Analysis of Oscar TV Viewership | Mark Graban | LinkedIn

“Initial analysis says Oscars TV viewers and ratings are up over 2018. But, for context, the ratings were DOWN in 2018 compared to 2017.

Instead of reacting to each new data point, look at trends over time using “run charts” or “process behavior charts” (as I created). Did having “no host” make any statistically significant difference in ratings? No. The numbers are just fluctuating. Don’t waste time cooking up an explanation for ‘noise’ in a metric.”

Mark Graban’s Oscar Viewership Chart

 

 

Source: LinkedIn

Michel Baudin‘s comments: What happened between 2004 and 2005? Visually, the downward step is the one feature of the chart that stands out. If the technique Mark used is valid, there should be assignable causes from that period to explain the drop. If you forget the green and red lines and just look at the time series, however, a smooth, long-term downward trend sounds like a better fit. Perhaps Mark should try more modern trend analysis tools besides the venerable XmR chart.
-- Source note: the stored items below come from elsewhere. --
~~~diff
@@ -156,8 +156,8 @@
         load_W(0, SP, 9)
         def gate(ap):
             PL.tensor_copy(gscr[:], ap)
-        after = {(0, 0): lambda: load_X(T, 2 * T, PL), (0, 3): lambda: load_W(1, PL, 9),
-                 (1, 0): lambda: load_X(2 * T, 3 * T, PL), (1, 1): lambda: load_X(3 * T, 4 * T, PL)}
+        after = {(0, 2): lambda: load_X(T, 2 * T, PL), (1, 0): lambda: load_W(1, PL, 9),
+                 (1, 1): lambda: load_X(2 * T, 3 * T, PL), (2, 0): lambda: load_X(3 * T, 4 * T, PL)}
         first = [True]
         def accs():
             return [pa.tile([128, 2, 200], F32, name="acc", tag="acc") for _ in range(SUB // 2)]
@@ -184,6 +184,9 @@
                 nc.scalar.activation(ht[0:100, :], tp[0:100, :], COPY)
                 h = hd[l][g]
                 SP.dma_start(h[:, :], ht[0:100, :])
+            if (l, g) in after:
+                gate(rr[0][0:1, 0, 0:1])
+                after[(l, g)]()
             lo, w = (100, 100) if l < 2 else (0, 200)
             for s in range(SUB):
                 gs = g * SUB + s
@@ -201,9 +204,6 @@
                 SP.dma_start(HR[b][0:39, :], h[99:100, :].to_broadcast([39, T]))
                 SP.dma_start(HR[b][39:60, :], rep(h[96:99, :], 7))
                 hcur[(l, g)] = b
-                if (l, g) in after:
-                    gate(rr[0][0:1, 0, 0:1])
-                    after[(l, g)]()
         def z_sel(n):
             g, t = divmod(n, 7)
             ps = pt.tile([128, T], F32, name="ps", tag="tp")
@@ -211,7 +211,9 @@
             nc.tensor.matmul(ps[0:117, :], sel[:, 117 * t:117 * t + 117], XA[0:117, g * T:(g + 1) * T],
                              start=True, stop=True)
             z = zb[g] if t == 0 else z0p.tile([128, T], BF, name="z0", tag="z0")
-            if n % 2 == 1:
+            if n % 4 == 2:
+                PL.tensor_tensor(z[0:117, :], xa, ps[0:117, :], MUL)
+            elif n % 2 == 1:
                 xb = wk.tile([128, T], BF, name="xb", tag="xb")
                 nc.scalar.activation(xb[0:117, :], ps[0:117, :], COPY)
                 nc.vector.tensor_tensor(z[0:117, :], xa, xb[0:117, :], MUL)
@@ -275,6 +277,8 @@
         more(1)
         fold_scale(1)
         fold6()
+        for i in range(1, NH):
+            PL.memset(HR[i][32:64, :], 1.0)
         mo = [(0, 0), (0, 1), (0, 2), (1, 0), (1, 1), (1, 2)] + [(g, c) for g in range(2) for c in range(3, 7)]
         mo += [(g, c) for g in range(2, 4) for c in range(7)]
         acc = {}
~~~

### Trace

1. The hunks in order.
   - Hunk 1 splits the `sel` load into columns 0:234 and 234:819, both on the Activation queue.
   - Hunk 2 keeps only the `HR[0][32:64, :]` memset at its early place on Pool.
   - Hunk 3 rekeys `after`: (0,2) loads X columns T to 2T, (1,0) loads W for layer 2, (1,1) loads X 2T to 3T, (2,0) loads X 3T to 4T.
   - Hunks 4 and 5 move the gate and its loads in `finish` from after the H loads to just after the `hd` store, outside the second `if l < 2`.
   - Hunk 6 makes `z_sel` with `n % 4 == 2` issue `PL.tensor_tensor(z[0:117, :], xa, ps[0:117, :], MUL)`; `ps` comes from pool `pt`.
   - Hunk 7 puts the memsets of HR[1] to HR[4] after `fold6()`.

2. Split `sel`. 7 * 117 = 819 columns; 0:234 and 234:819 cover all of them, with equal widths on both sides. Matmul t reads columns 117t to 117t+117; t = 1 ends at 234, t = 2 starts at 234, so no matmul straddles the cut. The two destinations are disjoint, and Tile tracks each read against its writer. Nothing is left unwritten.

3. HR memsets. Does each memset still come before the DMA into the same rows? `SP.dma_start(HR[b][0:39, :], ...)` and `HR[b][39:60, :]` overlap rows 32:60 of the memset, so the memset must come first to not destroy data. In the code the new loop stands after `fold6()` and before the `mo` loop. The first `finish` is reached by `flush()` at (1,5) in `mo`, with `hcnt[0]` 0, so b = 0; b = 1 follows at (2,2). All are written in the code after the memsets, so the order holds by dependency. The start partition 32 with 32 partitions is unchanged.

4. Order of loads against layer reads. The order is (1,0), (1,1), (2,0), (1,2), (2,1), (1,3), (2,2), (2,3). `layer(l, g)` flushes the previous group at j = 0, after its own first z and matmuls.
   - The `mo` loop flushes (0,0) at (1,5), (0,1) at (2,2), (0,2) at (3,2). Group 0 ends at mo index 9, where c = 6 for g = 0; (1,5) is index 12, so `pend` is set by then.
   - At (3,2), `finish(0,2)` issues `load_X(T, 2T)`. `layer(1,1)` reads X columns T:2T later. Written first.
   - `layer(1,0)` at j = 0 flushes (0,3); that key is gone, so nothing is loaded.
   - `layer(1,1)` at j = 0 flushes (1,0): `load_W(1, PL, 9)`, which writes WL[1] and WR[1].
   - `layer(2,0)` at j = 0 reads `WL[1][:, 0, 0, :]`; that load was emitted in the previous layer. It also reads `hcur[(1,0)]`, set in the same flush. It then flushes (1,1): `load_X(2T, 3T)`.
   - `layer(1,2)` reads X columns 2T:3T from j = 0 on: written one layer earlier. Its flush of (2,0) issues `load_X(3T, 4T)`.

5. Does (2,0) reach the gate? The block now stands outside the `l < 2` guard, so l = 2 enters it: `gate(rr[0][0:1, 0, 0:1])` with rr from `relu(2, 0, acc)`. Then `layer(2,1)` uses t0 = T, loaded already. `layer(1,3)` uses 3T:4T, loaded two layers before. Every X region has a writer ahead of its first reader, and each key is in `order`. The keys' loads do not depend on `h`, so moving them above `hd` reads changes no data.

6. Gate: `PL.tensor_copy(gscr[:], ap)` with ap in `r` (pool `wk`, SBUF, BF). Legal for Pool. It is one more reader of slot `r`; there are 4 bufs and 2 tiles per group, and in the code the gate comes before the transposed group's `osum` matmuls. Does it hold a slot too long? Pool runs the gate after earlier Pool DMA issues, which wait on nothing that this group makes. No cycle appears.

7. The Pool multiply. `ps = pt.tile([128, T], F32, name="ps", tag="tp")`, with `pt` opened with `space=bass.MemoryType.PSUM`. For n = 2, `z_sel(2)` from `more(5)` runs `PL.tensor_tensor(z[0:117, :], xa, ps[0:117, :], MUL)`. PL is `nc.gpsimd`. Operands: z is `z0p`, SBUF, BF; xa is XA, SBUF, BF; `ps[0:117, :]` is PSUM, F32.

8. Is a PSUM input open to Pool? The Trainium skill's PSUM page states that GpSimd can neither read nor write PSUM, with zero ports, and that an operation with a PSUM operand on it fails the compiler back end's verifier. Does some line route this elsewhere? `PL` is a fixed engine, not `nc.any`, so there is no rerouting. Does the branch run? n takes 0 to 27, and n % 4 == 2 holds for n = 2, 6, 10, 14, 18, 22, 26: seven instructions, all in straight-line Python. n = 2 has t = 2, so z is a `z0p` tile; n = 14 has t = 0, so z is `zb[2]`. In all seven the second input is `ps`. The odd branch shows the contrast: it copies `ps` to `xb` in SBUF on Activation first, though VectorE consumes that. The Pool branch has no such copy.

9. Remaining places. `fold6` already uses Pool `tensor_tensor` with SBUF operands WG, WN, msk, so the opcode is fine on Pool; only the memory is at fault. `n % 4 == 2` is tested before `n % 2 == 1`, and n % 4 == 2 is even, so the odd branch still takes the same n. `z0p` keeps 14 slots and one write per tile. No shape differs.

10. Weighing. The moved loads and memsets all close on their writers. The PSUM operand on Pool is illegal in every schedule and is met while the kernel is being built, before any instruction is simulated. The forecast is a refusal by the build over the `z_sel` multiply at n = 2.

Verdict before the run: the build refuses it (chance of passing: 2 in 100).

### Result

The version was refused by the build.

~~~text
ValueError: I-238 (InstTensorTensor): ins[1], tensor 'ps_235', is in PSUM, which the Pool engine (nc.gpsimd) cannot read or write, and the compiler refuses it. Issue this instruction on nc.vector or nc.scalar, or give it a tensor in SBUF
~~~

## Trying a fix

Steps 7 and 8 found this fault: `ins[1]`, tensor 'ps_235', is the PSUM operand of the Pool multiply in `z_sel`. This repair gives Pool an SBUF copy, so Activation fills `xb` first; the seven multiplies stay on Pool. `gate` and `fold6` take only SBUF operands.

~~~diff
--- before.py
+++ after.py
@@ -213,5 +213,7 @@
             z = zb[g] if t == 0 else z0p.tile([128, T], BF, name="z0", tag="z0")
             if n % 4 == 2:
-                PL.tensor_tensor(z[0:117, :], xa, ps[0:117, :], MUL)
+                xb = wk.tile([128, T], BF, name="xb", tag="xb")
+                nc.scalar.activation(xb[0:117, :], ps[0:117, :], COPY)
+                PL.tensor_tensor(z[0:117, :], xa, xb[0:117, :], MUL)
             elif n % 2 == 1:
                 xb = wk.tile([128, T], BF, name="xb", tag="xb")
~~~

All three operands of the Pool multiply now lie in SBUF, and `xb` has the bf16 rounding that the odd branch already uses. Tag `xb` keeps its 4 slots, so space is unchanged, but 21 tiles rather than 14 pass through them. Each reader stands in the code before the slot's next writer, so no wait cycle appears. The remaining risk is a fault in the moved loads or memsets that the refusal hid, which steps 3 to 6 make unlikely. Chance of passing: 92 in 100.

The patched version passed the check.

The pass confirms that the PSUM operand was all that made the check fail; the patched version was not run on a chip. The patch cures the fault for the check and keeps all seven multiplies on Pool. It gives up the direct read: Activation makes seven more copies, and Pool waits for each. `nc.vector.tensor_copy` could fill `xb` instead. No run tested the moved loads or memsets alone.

Following a day of spirited discussion, Mark sent me the data and asked for my own analysis, which is in the chart below. The gray band is a 99% confidence interval, calculated without any knowledge of the nature of the numbers. The points outside the band can be assumed to have assignable causes for their unusual high or low ratings, and I took a look at the press reports on a few. As you can see, there is nothing special happening in 2004-2005. 

The popularity of a show has nothing to do with a critical dimension on a manufactured part, which is supposed to be constant. The plant organization has the authority to do what it takes to keep it that way. There is no reason why show ratings should be constant.

In addition, while a length measurement qualifies as a raw data point, the published number of viewers of a TV show doesn’t. In the US, it is an estimate based on a poll of 5,000 households. Viewership of the Oscars ceremony in 2019 was 11.5% higher than in 2018. On 5,000 data points, it does not look like a fluctuation. By comparison, political polls use samples of 1,000 to 1,500 voters and claim margins of error of ±3%.

The viewership estimates aren’t just numbers in a table, and you can’t interpret them properly without knowing their backstory.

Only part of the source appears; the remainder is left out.